Gelelim eserin müzikal yaratıcılığına… Webber, Broadway seviyesindeki ticari başarının müziksel karşılığının kokusunu çok iyi alan zeki ve kurnaz bir kompozitör. Eserlerinden “hit” çıkarmayı çok iyi biliyor. Bu nedenle hepimizin aşina olduğu ve esere aynı adı veren Hayalet ve Christine düeti dünya müzik literatürüne bir başyapıt olarak geçmiştir. “The Phantom of the Opera” şarkısında, Webber, senfonik derinlikle Rock müziğin gücünü birleştirerek, eserin ruhuna uygun karanlık bir atmosfer yaratırken, bu altyapının üzerinde bezenmiş zengin bir melodi ve ihtişamlı soprano finaliyle şöhretli imzasını atar.
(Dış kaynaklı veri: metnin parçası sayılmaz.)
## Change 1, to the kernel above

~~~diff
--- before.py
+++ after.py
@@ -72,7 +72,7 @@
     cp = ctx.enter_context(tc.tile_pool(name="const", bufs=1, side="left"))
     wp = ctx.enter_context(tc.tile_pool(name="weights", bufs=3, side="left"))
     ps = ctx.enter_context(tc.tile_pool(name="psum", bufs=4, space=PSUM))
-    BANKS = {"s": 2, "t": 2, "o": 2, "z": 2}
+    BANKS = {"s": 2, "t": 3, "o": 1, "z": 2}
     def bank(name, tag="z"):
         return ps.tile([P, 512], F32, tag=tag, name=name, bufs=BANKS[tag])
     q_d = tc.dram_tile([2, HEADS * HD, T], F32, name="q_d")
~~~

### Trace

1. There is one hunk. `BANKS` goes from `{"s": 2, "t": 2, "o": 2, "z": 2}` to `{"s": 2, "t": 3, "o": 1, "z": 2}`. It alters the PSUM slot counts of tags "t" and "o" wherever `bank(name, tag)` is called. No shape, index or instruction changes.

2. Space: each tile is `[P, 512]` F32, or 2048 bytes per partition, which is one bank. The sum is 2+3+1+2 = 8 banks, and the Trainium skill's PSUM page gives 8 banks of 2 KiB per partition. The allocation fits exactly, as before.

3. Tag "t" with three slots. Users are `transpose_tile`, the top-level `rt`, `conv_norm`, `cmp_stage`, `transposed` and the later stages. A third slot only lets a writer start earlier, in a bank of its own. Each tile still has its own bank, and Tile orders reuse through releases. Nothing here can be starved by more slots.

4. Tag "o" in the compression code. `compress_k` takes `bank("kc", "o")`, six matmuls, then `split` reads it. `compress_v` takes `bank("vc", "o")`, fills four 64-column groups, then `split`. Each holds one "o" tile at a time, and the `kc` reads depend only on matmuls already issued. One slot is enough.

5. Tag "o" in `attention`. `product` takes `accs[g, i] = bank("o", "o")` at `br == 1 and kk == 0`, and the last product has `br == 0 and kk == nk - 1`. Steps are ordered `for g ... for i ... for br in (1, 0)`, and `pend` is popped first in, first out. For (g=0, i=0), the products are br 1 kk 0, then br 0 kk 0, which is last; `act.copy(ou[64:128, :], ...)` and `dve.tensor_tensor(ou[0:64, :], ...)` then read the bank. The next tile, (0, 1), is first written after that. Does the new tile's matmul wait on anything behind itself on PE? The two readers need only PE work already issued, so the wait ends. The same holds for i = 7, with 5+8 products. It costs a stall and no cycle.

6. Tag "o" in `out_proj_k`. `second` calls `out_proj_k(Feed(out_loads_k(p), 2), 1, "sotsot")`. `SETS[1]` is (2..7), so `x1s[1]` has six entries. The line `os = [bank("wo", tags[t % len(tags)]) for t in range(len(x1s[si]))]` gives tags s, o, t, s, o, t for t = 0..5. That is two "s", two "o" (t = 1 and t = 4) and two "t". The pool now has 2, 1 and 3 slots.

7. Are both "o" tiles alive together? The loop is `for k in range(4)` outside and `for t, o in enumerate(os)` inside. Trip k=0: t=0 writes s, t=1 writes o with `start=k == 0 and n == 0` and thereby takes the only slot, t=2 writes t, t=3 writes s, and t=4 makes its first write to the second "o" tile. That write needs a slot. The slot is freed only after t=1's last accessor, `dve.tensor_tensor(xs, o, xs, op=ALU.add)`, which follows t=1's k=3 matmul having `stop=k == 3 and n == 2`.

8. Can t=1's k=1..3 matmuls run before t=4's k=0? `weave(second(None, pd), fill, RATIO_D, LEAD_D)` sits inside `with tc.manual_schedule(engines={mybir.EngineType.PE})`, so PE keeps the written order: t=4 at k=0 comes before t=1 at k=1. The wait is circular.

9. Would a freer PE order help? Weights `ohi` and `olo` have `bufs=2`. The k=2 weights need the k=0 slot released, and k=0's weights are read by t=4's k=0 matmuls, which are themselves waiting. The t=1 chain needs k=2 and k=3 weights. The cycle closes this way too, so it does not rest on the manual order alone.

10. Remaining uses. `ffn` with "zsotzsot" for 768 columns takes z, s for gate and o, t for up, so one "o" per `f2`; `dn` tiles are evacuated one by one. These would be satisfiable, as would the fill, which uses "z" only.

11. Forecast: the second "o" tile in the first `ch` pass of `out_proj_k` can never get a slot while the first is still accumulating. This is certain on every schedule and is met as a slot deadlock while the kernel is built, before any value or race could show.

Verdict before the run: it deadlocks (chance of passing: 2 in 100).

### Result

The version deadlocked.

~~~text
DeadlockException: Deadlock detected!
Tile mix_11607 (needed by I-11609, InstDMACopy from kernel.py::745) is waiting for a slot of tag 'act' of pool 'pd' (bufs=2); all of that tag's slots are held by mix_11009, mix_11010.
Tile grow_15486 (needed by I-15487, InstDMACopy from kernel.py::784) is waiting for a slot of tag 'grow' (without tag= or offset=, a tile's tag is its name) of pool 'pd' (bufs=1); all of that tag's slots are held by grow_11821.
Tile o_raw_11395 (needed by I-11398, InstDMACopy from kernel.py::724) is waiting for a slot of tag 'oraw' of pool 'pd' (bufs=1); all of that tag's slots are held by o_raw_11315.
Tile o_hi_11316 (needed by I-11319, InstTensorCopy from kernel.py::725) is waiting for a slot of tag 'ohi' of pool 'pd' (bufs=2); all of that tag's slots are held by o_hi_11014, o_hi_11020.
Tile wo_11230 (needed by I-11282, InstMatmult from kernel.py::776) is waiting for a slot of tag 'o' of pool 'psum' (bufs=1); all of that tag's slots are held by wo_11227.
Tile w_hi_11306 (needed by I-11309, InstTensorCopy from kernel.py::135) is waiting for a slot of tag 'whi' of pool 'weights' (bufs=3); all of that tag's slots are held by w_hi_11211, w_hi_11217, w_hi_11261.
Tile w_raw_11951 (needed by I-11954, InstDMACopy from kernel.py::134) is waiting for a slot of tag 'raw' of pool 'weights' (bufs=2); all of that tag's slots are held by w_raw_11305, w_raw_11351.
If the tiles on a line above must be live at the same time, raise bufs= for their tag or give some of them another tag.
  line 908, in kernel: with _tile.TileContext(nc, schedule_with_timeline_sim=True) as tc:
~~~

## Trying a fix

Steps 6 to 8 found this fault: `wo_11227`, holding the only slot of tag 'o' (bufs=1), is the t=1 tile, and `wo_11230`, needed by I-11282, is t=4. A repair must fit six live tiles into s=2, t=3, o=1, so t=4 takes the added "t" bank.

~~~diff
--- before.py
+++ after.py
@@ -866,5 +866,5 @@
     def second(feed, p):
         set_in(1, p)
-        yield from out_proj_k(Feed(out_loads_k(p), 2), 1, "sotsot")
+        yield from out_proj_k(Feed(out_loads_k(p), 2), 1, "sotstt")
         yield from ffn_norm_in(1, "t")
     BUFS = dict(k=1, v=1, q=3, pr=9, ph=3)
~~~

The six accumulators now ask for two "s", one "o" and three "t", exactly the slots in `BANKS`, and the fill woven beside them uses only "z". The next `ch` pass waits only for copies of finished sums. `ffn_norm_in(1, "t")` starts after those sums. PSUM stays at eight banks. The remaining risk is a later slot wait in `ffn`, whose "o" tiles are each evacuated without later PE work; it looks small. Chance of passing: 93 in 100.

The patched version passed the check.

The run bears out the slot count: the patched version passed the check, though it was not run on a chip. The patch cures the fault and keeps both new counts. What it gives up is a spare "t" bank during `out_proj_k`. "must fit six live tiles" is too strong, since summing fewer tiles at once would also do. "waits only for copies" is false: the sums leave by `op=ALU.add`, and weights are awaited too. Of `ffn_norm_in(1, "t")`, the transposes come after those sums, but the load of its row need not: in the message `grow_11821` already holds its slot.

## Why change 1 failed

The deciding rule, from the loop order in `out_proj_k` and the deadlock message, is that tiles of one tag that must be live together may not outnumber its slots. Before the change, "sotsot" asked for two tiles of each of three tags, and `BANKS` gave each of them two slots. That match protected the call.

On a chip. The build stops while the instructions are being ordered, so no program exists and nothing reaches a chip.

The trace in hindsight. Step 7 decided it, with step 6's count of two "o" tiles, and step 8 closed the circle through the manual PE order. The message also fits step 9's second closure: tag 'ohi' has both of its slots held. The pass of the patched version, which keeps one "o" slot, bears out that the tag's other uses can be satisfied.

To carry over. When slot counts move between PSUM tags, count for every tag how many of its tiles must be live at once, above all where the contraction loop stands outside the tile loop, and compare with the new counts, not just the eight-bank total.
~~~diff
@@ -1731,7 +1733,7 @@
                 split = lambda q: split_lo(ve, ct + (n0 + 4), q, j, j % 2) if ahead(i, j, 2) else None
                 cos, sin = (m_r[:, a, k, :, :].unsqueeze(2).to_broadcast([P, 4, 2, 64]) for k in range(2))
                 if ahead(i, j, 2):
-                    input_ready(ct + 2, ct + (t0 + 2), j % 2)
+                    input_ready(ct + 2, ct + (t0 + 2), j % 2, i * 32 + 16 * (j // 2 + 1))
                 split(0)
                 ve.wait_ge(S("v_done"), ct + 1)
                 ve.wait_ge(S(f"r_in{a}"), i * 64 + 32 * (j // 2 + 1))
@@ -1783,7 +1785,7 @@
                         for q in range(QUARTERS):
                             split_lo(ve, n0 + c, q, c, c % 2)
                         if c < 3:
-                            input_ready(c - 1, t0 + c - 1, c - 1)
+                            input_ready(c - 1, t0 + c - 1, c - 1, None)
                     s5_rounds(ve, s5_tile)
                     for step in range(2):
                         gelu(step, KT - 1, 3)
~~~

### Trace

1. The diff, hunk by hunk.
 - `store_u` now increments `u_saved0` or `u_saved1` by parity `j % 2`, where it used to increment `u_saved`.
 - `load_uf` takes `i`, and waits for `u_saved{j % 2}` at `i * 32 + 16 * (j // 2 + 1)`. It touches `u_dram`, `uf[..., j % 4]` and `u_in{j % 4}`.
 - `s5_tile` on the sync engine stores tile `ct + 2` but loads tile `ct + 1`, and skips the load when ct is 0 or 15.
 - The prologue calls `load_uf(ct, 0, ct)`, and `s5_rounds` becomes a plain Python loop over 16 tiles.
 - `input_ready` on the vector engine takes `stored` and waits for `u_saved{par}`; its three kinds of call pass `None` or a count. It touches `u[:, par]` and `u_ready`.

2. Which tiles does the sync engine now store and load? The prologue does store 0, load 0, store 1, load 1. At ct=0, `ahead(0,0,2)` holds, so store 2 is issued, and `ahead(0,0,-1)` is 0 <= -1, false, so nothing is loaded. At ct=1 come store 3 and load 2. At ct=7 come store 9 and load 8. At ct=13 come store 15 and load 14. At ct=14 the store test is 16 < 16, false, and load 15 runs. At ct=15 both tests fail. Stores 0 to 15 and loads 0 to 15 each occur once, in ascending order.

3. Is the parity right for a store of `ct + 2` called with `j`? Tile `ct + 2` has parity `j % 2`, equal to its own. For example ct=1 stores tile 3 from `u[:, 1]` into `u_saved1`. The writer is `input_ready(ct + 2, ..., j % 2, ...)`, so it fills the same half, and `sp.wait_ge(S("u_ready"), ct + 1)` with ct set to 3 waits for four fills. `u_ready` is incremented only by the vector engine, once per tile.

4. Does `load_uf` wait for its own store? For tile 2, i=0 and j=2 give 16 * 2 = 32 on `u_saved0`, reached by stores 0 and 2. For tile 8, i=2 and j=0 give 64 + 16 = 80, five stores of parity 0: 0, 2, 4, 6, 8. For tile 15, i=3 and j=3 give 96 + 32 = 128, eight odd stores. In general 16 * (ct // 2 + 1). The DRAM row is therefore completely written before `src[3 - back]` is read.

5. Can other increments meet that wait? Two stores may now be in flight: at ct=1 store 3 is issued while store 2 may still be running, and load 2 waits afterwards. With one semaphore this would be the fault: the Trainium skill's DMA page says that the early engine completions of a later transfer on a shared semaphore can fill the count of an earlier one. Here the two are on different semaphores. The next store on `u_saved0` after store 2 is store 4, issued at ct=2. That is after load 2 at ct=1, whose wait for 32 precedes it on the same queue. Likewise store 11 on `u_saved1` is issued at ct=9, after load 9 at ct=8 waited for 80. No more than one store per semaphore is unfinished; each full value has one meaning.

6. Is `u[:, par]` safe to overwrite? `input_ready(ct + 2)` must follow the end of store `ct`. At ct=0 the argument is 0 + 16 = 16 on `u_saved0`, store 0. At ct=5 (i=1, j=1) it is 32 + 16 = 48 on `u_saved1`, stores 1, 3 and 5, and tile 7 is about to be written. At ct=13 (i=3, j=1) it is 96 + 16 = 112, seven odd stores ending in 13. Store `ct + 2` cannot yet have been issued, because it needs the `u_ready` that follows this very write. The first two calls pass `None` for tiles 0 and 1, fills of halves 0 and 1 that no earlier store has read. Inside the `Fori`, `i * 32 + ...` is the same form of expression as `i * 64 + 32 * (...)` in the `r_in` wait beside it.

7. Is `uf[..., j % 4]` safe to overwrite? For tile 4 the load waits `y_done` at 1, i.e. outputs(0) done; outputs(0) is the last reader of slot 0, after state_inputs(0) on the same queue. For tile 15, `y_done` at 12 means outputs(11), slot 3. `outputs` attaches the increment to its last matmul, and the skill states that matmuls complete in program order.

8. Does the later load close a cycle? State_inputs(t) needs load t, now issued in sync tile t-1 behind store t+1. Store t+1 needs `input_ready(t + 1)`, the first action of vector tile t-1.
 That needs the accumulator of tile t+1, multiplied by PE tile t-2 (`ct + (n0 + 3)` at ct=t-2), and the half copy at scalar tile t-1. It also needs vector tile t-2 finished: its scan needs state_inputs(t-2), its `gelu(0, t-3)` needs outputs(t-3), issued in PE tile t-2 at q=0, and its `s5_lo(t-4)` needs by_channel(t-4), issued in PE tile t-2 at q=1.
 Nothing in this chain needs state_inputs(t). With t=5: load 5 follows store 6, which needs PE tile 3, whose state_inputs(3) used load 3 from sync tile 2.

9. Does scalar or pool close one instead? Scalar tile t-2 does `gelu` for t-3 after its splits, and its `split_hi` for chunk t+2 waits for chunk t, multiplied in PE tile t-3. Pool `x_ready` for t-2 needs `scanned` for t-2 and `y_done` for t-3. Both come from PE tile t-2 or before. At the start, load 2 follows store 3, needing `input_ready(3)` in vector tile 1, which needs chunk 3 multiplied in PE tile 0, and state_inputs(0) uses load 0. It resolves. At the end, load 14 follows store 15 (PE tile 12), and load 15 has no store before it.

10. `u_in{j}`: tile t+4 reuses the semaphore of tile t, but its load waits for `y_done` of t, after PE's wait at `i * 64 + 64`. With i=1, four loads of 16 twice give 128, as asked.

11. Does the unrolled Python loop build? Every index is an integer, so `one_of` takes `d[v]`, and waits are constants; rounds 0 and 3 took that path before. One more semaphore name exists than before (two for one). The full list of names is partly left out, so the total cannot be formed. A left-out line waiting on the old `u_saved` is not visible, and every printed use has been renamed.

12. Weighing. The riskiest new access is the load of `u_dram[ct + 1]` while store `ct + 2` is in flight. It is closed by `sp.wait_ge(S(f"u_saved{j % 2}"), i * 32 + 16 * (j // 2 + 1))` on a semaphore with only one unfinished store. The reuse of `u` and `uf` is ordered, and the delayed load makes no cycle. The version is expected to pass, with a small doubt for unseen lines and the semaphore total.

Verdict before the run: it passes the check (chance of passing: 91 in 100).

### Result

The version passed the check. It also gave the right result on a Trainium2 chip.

Öte yandan bu üst kalite çıtası referans alınırsa, diğer parçalar, elbette kötü olmasalar da, bu çıtanın altında kalırlar. Bu anlamda, Webber’in Jesus Christ Superstar ya da Cats gibi marka değeri çok yüksek işlerindeki gibi her parçanın müzikal yaratıcılık başarısından gönlü zengin bir pay aldığını söyleyemeyiz. Yani, besteci için, bir başyapıt parça çıkarmış ama gerisinde müzikal maharetlerini “idareli” kullanmış diyelim.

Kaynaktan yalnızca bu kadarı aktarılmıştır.